Ничего себе дела… Интересно, а Фридхельм-то будет рад, что его вот-вот определят в командиры? Наверное, да. Как бы мне ни хотелось закрывать на это глаза, глупо отрицать очевидное. Он изменился. Сейчас война видится ему платформой для нашего будущего. Чем быстрее покончим с врагом — тем ближе благополучная счастливая жизнь.
—
Я незаметно просочилась следом и догнала его у гаражей.
— Можно поехать с тобой?
— Зачем? — нахмурился он.
— Мне нужно кое-что купить, — Вилли подозрительно долго молчал, что-то обдумывая. — Обещаю быть тихой как мышка. Мне правда очень надо.
— Хорошо, — сдался он. — Только предупреди Файгля.
Гауптман, конечно, не смог отказать, когда я скосплеив мордашку диснеевской принцески, попросила отгул. Я шустро бросилась домой собираться. Забросила в сумку какие-то деньги, чистый носовой платок и облегчённо выдохнула, заметив, что Фридхельм оставил часы на полочке возле умывальника.

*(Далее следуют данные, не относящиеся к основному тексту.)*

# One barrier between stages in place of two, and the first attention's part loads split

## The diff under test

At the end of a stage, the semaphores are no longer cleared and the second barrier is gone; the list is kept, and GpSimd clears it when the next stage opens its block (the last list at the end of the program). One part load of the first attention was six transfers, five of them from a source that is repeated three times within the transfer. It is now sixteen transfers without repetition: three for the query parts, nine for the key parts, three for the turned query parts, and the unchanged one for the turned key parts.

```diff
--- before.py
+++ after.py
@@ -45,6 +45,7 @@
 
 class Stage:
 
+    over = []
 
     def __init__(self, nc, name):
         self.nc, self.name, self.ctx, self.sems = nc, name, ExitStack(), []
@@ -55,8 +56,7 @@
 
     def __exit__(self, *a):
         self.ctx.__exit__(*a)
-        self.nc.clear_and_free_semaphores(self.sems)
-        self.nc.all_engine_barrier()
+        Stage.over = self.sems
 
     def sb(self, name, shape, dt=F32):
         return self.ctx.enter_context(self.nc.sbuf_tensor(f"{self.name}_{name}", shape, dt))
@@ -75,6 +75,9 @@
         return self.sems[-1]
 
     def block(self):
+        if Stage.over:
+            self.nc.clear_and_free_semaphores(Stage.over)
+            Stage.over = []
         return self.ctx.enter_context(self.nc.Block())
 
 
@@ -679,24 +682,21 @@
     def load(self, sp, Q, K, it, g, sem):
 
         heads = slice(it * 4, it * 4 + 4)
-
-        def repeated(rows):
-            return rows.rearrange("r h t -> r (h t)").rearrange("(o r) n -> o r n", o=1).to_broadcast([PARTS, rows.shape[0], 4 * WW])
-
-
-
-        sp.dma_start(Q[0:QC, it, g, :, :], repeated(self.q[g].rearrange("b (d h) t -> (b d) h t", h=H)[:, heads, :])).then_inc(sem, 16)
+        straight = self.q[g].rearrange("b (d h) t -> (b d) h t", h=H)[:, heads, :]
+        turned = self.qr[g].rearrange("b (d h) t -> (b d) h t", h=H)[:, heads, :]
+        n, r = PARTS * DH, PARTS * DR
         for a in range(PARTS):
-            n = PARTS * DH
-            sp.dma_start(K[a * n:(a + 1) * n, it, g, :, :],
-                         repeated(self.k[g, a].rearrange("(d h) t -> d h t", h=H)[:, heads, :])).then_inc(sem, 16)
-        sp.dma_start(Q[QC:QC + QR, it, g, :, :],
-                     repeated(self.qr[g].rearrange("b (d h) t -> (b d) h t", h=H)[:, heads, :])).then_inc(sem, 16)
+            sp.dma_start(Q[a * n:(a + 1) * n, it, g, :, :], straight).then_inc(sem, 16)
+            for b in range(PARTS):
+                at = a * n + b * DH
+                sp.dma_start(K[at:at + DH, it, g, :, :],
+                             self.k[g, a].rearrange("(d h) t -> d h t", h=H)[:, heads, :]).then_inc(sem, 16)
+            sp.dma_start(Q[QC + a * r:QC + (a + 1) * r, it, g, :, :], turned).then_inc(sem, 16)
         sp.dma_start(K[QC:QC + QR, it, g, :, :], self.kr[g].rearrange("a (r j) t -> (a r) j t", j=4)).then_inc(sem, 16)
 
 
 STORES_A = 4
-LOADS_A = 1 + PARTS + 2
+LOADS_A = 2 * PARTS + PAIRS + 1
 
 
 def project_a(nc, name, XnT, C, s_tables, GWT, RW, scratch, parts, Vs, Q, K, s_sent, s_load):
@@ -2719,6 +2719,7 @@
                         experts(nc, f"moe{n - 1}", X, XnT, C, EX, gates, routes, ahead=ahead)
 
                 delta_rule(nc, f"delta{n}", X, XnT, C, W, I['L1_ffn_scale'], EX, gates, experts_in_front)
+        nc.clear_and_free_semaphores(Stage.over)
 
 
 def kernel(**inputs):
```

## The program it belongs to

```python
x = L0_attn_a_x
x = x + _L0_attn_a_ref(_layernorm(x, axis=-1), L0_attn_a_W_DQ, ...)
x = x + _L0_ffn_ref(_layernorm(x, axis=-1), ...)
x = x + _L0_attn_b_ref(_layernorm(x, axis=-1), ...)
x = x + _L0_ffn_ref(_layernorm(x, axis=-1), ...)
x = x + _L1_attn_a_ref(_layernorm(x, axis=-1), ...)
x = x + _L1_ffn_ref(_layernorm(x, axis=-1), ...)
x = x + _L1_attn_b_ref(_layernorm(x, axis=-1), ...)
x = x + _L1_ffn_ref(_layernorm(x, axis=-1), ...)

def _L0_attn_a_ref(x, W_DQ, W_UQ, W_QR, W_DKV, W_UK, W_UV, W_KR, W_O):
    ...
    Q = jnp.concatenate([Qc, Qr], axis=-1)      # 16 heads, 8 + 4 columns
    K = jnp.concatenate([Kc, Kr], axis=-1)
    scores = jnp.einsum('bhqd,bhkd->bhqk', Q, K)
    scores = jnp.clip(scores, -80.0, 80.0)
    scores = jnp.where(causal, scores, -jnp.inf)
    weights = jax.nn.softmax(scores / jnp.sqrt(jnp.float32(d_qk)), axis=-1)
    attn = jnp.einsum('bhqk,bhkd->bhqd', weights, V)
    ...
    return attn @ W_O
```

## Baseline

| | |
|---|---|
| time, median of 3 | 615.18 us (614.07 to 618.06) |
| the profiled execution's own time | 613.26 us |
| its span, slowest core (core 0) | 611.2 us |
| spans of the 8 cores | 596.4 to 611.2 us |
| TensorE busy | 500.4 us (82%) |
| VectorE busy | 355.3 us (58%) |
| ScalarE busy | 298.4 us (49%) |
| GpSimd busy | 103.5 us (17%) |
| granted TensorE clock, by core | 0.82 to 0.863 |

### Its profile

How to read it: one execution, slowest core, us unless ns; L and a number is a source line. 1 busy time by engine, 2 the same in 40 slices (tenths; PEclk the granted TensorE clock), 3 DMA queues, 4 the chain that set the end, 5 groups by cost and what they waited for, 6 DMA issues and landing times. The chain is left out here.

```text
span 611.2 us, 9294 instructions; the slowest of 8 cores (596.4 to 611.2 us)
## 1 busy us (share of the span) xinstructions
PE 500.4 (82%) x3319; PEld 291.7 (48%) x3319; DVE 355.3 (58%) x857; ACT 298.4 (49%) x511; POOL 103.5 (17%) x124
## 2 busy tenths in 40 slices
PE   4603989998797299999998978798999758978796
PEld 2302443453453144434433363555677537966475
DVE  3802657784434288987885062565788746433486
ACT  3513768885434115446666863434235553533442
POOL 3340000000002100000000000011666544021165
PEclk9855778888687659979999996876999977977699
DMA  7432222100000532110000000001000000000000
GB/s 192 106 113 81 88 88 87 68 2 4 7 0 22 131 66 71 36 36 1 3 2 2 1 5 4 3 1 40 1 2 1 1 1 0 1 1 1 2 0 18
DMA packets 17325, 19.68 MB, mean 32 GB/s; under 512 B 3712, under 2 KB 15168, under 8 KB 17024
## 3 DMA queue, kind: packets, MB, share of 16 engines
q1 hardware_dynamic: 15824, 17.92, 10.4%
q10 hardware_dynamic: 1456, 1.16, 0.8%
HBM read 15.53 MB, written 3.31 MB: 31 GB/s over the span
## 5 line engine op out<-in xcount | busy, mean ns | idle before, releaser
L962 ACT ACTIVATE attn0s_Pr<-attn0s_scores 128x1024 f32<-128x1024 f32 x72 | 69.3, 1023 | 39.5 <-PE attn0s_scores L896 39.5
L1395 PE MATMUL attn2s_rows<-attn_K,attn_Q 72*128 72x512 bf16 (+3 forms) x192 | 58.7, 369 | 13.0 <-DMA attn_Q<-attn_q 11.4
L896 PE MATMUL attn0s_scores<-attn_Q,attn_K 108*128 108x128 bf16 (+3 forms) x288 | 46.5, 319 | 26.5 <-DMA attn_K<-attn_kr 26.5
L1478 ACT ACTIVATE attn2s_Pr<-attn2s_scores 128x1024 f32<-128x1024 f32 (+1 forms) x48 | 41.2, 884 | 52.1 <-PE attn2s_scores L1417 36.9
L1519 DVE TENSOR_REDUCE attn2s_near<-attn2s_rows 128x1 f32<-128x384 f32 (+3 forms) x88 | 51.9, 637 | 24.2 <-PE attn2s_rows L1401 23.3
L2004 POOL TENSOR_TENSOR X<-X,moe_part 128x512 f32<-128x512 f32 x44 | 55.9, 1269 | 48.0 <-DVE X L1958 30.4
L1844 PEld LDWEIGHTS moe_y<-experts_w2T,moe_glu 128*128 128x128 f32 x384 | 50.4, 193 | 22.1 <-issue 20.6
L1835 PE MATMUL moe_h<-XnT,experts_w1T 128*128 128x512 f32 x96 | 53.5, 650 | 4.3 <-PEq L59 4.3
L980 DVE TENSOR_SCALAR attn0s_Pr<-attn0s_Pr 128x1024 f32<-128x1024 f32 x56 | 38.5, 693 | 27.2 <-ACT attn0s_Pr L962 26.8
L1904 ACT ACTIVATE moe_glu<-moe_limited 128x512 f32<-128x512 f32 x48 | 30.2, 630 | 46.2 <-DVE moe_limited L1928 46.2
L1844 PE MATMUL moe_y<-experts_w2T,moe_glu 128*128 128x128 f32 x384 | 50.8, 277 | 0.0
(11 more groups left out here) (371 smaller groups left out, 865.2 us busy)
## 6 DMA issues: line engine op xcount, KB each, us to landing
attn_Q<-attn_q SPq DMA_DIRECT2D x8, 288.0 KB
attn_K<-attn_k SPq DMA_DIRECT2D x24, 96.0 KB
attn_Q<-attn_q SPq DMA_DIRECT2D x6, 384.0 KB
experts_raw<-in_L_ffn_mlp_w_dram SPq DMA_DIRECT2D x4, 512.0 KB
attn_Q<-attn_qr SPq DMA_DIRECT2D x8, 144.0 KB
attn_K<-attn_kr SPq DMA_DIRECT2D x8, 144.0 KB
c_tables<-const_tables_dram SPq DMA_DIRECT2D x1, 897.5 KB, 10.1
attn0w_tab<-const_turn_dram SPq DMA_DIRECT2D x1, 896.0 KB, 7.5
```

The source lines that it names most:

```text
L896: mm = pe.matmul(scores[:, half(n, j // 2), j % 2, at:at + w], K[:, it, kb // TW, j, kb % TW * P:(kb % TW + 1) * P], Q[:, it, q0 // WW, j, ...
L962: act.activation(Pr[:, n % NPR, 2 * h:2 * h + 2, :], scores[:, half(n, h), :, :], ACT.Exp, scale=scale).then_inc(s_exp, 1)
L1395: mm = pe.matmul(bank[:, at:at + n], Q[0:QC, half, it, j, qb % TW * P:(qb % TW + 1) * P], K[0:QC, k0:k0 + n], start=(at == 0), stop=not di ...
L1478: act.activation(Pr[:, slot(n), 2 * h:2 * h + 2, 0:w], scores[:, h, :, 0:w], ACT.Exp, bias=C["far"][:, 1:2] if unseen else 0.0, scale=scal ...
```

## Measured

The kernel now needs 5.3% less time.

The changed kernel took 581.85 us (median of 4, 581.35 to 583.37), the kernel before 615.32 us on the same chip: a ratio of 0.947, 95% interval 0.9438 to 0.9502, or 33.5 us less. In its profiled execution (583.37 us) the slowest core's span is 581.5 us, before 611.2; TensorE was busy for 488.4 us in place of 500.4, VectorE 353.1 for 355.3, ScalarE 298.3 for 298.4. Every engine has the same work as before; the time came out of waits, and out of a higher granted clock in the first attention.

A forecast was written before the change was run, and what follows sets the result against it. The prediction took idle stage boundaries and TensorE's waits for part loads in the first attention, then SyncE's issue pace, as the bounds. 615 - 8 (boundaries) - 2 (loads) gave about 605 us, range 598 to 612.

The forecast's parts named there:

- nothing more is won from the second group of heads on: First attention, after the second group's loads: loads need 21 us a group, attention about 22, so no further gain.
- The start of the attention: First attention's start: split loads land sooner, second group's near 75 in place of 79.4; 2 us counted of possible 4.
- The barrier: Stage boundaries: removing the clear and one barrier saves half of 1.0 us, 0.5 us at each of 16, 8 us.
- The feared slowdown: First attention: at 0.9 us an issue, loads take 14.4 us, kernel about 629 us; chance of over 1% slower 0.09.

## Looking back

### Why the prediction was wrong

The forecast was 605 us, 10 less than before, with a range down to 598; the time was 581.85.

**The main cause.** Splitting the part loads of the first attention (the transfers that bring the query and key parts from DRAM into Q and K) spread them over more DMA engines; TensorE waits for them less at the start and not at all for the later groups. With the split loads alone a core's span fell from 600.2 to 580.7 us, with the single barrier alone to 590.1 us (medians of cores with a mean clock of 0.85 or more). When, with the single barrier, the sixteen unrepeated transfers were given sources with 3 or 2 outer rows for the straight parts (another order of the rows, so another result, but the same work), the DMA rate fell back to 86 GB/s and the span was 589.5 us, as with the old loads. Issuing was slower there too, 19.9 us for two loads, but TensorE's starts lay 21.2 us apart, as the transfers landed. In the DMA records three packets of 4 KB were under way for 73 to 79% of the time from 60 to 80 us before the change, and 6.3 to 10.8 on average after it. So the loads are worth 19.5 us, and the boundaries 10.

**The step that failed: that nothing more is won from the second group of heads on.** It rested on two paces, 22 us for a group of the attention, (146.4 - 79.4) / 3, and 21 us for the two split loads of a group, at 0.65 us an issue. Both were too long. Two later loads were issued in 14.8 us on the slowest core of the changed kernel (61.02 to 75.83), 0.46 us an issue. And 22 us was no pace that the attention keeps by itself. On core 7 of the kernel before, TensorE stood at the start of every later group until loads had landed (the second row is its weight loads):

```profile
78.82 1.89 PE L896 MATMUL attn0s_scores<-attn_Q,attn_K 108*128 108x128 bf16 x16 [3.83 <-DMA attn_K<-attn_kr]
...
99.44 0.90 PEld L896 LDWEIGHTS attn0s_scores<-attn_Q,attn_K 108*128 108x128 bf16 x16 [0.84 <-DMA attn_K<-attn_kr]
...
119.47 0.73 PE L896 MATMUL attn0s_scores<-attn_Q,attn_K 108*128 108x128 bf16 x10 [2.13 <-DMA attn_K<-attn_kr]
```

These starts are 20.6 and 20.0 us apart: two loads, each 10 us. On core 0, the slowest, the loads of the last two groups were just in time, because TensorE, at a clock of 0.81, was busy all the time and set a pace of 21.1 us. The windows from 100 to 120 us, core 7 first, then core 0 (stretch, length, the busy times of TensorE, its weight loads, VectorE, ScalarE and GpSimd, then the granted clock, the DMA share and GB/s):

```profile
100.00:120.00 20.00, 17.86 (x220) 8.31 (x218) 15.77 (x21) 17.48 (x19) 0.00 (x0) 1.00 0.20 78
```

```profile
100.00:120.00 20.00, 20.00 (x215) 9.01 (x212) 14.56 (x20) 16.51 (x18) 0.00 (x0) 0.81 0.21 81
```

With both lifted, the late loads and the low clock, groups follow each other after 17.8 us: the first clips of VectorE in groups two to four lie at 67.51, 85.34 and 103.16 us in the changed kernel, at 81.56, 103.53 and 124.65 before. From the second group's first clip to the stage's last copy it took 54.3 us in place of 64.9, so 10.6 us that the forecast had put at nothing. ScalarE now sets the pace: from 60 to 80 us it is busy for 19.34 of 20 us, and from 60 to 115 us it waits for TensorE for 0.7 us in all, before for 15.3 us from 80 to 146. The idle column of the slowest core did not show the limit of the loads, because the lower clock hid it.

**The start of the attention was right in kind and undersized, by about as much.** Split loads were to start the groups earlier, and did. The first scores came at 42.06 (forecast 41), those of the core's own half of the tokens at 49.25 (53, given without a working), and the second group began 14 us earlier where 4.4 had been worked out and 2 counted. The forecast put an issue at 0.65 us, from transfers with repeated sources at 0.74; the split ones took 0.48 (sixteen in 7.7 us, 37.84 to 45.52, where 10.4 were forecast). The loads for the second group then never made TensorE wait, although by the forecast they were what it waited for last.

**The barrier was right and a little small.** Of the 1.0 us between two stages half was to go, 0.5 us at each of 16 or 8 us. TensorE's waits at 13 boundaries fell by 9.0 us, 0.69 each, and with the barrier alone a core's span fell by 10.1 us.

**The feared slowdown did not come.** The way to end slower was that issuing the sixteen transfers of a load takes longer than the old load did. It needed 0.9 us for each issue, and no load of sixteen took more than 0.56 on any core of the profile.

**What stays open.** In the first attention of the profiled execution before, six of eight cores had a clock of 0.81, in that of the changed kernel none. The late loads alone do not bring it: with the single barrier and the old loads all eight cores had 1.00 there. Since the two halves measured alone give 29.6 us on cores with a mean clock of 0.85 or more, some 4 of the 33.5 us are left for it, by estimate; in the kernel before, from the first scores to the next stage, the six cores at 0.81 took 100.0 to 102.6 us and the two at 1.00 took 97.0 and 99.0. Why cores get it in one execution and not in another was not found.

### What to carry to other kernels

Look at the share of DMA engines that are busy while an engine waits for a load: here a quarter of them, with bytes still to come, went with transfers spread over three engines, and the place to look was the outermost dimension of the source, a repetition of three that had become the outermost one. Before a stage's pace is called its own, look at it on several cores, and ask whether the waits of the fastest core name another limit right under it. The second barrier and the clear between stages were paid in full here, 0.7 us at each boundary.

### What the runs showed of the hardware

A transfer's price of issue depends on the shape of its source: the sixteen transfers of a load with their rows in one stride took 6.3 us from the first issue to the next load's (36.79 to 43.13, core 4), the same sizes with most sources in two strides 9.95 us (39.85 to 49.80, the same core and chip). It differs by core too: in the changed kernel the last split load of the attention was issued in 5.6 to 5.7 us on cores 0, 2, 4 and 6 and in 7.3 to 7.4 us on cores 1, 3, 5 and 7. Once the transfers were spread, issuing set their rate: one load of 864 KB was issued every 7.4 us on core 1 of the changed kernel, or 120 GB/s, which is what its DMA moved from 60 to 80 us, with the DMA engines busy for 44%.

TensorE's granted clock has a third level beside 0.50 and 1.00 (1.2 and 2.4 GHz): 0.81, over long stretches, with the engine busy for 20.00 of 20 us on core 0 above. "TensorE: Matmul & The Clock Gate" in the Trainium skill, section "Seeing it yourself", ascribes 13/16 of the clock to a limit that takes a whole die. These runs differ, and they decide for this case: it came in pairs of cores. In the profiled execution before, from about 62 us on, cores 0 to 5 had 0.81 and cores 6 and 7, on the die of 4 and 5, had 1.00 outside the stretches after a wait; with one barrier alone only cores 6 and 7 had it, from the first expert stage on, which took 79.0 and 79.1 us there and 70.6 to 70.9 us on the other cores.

— Ну и куда ты собралась? — спросил он, перехватив меня у казармы. — Вильгельм едет в город, я попросила взять меня с собой.
— Зачем? — насторожился он. — Мне спокойнее, когда ты рядом.
— Хочу полазить по рынку, может, найду что-нибудь вкусненькое, — пришлось косить под капризную беременяшку.
— Ладно, только будь осторожнее, — вздохнул Фридхельм.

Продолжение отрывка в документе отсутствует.